From the logistic regression coefficients, we can draw the following conclusions about which factors most strongly influence conversion at the cart stage:

begin_checkout (β ≈ 0.46)
- This is the strongest positive predictor: users who proceed to the checkout step are much more likely to complete a purchase.
회원가입완료 – signup completed (β ≈ 0.20)
- Completing membership registration is also strongly associated with higher conversion, suggesting that registered members are more likely to finish the purchase than non-members.
login and session_start (small positive coefficients)
- More logins and session starts slightly increase the probability of conversion, indicating that repeated engagement with the site helps, but their effect is weaker than checkout or signup.
first_visit (β < 0)
- First-time visitors are less likely to convert than returning users, which aligns with the idea that users often need multiple visits before purchasing.
device (β ≈ -0.21, mobile = 0, desktop = 1)
- The negative coefficient means that desktop users have a lower conversion probability than mobile users, even among those who added items to the cart, consistent with the earlier device-level analysis.
total_stay_time_sec and add_to_cart (coefficients close to 0)
- Their effects are very small in magnitude in this model, suggesting that spending more time or adding slightly more items to the cart does not, by itself, strongly change the conversion probability, once other behaviors (like checkout and signup) are controlled for.

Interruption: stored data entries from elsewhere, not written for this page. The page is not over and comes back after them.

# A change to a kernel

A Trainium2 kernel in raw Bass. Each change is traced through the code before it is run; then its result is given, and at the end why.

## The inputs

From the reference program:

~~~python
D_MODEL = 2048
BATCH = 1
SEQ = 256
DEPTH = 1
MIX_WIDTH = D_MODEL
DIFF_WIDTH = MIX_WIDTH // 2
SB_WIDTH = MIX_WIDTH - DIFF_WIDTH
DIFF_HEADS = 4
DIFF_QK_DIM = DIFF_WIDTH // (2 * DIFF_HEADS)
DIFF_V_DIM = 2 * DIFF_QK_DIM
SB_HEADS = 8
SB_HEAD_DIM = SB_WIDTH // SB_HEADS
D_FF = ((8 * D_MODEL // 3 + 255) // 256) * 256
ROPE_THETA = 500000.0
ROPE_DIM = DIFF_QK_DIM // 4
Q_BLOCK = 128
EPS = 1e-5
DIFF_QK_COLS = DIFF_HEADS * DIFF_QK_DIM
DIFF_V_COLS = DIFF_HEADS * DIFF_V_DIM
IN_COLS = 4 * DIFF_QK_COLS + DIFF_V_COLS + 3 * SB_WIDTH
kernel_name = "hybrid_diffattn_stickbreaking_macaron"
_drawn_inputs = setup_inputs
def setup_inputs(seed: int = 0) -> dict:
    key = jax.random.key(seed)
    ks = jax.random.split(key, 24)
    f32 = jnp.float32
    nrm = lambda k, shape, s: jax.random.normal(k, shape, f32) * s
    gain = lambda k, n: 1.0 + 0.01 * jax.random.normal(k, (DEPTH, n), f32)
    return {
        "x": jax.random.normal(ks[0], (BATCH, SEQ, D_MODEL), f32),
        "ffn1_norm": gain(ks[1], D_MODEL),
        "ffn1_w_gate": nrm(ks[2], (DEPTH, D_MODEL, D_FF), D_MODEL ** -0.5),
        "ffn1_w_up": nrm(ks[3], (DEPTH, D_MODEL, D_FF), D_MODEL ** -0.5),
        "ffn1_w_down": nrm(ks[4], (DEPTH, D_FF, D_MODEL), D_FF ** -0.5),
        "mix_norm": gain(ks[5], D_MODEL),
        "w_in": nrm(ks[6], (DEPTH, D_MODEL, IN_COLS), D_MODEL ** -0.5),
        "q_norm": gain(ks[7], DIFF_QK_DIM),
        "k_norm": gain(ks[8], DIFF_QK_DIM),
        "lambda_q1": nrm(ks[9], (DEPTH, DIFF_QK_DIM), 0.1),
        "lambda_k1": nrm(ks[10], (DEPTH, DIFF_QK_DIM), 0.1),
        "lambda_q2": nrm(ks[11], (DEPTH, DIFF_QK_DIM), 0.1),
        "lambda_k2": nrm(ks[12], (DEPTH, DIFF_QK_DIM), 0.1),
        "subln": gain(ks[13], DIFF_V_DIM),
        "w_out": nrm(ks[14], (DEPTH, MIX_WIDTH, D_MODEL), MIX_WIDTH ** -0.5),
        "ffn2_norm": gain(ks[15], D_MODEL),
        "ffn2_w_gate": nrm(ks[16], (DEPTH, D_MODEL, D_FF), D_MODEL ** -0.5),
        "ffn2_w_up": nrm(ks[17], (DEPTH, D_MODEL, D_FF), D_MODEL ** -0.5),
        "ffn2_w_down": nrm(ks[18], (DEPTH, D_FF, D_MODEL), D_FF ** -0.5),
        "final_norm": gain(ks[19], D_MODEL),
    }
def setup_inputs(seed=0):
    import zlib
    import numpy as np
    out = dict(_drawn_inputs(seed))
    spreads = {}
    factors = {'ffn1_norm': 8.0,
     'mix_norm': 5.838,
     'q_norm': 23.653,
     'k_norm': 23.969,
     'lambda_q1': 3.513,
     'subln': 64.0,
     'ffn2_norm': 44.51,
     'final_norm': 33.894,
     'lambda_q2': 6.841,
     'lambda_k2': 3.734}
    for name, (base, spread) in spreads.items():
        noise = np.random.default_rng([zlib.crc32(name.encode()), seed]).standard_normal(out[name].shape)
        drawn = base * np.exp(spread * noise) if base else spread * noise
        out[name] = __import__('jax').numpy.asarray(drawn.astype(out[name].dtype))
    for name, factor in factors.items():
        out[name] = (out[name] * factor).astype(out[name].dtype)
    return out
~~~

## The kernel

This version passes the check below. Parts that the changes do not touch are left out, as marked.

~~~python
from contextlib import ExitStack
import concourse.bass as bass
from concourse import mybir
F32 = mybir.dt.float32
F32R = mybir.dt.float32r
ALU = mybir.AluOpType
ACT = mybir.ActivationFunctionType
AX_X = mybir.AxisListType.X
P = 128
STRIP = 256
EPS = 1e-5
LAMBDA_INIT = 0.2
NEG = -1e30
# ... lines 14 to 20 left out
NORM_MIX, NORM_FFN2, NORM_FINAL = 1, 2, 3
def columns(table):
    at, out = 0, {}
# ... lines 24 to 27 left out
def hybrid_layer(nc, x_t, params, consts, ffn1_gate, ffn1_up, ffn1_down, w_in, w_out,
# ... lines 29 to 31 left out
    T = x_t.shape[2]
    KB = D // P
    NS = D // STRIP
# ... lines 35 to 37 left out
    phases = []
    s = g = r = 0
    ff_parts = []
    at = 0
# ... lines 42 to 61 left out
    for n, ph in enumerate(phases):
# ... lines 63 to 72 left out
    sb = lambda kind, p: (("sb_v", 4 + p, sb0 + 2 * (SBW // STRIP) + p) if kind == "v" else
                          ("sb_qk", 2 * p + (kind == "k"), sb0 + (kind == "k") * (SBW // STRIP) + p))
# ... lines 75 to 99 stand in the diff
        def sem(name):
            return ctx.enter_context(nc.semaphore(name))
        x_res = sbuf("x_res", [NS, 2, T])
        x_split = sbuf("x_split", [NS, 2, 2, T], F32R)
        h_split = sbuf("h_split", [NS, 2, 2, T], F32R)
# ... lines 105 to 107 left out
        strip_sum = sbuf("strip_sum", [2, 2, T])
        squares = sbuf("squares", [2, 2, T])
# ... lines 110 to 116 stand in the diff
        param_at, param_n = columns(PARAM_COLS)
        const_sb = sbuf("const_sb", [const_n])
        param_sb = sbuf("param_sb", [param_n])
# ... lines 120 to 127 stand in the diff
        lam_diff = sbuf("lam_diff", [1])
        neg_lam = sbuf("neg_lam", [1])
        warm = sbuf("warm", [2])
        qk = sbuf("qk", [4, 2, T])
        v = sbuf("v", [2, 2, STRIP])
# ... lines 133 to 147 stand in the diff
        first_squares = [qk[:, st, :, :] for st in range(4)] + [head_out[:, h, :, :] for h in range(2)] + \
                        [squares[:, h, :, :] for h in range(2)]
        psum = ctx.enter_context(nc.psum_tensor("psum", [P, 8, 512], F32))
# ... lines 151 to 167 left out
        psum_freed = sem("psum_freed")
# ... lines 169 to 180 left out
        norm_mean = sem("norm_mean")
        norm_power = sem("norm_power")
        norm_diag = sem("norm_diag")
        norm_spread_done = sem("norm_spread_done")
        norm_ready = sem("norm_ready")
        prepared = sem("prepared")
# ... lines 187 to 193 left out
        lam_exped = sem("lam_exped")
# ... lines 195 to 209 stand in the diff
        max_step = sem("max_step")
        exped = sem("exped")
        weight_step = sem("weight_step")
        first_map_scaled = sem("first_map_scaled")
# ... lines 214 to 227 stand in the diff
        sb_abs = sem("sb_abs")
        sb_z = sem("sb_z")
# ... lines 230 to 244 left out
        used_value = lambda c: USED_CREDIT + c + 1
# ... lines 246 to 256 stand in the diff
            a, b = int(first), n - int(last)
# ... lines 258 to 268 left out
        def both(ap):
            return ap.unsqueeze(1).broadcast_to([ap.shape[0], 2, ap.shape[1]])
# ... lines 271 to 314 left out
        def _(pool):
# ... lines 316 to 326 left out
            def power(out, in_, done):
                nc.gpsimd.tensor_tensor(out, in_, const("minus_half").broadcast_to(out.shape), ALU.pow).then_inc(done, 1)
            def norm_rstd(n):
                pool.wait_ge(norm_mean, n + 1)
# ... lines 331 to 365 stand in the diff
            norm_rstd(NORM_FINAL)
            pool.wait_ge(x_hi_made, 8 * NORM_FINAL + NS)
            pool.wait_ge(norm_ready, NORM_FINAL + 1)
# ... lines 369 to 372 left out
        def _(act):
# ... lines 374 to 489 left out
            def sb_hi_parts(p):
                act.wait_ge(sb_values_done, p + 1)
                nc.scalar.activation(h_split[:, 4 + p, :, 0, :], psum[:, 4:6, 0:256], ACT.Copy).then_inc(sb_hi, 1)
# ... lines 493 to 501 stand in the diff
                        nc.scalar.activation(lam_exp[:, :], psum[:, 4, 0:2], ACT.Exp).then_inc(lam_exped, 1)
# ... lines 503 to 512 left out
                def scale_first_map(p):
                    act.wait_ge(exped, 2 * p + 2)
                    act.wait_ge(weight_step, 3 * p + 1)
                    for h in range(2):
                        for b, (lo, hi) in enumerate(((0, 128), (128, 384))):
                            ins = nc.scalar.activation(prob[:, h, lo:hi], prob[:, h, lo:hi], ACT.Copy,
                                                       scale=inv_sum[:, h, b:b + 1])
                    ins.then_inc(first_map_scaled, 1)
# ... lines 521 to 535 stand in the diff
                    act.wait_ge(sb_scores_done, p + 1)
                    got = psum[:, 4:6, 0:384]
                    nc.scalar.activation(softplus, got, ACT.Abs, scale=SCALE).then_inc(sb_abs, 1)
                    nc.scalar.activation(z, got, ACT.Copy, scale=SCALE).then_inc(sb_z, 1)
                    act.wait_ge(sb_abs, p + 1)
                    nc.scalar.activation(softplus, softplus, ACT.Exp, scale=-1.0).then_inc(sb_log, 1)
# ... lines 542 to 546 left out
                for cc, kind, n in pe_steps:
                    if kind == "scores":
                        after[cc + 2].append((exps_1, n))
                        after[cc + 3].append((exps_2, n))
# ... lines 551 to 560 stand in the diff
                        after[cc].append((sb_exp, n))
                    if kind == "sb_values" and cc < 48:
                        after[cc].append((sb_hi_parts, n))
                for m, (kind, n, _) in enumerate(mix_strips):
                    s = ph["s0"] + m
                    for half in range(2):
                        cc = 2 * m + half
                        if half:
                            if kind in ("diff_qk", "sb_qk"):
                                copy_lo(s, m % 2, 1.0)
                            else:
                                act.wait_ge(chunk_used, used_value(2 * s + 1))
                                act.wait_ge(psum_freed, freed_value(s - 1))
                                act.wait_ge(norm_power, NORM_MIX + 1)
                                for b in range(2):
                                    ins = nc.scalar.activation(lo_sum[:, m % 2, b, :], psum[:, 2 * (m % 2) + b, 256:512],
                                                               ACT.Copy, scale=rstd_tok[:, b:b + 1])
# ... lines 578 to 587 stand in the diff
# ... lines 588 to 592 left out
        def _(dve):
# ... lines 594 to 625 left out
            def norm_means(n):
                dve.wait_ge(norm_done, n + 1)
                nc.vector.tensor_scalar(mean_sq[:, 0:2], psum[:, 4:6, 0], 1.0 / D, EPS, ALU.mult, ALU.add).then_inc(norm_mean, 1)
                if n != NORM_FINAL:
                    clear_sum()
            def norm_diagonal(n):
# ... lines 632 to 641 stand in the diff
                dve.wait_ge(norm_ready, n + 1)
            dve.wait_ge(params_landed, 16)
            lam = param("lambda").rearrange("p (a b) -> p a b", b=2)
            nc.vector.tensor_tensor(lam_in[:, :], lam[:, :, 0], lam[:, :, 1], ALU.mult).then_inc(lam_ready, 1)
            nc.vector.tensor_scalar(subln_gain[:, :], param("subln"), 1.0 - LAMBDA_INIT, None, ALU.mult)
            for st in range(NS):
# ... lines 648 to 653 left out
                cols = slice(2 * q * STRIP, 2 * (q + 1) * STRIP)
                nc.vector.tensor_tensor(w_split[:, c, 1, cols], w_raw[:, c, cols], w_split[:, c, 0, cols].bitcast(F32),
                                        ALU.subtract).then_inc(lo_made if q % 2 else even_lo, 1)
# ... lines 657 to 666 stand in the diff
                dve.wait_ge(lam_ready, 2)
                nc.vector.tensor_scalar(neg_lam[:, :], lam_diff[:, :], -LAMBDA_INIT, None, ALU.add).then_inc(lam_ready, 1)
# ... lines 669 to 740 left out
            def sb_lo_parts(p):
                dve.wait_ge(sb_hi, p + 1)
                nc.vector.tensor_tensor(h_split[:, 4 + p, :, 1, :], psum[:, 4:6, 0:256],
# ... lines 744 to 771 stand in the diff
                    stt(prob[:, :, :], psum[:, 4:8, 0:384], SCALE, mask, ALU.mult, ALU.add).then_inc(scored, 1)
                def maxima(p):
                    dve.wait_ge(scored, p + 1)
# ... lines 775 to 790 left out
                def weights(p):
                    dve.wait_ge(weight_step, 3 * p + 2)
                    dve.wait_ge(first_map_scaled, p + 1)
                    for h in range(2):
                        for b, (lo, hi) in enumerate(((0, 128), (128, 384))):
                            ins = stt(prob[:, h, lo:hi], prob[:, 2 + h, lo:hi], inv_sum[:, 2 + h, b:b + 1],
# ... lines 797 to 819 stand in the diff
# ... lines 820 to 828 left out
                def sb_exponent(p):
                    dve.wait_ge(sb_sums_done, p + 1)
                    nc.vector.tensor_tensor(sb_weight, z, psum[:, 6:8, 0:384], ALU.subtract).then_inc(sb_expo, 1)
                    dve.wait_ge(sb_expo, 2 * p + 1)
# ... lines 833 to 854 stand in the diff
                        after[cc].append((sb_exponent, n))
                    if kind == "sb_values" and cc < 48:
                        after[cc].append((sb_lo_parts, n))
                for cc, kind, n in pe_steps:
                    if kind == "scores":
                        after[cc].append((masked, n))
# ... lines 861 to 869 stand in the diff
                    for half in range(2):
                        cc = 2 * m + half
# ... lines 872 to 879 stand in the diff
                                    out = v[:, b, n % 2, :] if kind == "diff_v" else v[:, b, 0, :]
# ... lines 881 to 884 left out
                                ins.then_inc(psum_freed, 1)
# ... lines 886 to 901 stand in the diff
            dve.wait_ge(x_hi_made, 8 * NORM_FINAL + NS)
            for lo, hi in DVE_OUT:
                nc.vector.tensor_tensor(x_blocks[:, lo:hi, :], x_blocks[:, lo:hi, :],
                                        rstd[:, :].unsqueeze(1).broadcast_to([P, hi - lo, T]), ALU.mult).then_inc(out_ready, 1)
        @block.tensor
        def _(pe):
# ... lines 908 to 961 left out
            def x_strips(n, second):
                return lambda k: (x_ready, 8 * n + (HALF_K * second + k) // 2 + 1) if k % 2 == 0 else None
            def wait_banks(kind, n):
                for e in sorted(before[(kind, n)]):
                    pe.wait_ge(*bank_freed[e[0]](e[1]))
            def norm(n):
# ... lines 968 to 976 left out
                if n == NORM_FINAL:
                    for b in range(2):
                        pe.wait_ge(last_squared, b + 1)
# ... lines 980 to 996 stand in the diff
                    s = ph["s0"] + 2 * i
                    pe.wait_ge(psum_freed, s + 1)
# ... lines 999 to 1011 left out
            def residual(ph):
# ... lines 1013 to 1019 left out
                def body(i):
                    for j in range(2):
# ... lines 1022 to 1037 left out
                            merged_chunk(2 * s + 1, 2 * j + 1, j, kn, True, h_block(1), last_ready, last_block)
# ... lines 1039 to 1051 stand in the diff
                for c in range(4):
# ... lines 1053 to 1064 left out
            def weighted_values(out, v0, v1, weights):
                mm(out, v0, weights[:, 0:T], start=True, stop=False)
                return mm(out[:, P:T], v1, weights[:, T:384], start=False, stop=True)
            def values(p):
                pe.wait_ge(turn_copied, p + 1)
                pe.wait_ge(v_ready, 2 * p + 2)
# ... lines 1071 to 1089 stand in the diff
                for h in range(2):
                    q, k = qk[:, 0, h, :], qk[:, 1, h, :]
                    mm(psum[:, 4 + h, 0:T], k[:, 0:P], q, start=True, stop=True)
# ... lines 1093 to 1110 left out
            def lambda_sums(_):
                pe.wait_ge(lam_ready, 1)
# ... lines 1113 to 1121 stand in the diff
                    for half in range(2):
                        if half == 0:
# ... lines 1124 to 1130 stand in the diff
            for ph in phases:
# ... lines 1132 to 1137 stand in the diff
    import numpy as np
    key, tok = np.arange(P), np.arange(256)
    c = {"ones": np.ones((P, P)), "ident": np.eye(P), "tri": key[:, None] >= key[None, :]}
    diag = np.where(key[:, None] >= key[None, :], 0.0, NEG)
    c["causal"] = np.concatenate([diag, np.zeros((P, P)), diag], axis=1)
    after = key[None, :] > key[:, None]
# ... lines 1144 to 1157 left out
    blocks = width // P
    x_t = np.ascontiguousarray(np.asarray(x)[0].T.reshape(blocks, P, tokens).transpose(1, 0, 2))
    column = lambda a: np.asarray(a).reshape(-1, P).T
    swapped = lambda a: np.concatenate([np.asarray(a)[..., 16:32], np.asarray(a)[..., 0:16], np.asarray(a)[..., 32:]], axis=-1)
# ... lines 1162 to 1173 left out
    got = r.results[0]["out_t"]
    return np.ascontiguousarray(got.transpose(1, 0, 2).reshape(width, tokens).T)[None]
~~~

Overall, the model highlights that moving forward in the funnel (begin_checkout), completing signup, and using mobile are the key drivers of conversion at the cart stage, whereas first-time visits and desktop usage are associated with lower purchase completion.

7. Conclusion¶

In this analysis, we used detailed event-level logs from an online shopping mall to understand how customers move from visit to purchase and how different channels and behaviors affect conversion.

Overall, the analysis shows that personalized CRM channels, mobile usage, and deeper funnel engagement (checkout and signup) are critical drivers of conversion, while user behavior patterns allow us to identify VIPs, loyal buyers, at-risk customers, and newcomers. These insights can be used to design targeted marketing and retention strategies that allocate resources more efficiently and improve overall sales performance.